Enabling structured console filtering + safe stringifying fixed it, but still — watch your logs. Verbose logging can not only tank perf but cause crashes that never report the root cause because the logging itself becomes the failure.
Misconfigured Proguard removes crash classnames in release build
If you’re using Proguard (or R8 now), you might see crashes in your logs but the actual class names are gone — just obfuscated placeholders. Did you forget to preserve your crash reporting classes?
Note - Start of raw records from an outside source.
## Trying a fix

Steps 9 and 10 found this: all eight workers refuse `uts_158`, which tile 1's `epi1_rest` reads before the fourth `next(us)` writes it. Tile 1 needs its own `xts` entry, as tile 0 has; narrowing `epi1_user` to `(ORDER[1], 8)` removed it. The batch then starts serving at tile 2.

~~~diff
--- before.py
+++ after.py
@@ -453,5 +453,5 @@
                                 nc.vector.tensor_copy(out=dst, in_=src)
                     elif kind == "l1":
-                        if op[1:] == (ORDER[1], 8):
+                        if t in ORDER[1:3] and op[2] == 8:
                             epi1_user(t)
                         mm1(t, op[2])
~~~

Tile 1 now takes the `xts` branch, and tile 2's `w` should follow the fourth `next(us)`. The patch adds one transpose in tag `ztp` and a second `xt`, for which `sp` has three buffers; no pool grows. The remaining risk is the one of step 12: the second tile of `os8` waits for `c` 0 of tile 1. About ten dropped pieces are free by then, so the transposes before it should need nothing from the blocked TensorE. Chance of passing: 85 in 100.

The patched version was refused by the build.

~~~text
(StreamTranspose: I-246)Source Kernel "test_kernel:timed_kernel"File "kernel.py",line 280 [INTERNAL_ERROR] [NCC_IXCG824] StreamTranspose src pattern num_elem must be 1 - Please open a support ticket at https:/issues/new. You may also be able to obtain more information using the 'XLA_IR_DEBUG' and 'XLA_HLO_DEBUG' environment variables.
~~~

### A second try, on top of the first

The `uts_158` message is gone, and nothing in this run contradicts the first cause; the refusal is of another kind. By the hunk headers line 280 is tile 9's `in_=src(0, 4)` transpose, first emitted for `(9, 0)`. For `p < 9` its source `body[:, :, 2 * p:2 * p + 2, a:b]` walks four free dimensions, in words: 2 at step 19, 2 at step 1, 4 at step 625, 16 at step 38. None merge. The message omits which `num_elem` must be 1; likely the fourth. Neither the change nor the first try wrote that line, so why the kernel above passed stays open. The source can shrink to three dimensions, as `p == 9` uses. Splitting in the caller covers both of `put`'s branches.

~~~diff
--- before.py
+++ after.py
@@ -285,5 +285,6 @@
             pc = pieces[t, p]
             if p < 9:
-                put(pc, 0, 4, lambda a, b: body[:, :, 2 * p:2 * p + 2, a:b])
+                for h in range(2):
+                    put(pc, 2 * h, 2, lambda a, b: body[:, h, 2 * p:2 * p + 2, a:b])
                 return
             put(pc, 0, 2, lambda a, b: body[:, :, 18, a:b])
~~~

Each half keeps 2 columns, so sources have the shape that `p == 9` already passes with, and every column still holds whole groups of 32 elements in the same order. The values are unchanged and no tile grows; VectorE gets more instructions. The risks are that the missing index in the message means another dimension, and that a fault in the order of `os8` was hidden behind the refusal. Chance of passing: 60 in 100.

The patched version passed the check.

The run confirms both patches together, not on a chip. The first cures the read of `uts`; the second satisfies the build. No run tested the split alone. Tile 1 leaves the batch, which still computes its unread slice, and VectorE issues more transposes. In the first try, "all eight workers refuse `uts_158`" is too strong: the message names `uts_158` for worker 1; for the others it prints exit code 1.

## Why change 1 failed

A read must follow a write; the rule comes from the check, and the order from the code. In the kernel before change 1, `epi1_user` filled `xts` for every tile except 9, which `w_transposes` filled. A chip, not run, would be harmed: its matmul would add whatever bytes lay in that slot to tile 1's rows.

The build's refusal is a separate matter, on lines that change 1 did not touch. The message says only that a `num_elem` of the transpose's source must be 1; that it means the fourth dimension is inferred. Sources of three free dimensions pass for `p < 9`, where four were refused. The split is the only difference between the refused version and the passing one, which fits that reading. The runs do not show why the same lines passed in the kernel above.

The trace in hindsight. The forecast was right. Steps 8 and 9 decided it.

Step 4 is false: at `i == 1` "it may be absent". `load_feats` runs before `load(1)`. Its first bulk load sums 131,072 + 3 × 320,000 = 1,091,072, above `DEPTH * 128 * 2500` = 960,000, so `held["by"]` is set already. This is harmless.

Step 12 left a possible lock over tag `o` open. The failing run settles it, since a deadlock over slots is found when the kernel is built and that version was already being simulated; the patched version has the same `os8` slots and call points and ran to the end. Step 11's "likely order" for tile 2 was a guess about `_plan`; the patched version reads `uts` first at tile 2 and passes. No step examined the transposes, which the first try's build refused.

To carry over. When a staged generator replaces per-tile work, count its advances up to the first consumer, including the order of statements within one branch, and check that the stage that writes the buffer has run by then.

You must explicitly keep your crash handler annotations and Serializable/Parcelable classes if they’re involved in crash paths. The default Proguard template won’t do this. Here’s a minimal but critical setup:
-keep class com.yourapp.crash.** {*;}
-keepattributes *Annotation*
-keepclassmembers class ** throws java.lang.Exception
I once had half a release cycle go by before I saw that every crash listed in Play Console was attributed to: com.a.a.a(Unknown Source)
. Very helpful. Love the mystery.
Also: some dependencies (especially OkHttp variants or custom Retrofit converters) get mangled unless explicitly kept. If your crashes involve HTTP-level stack activity, add them too.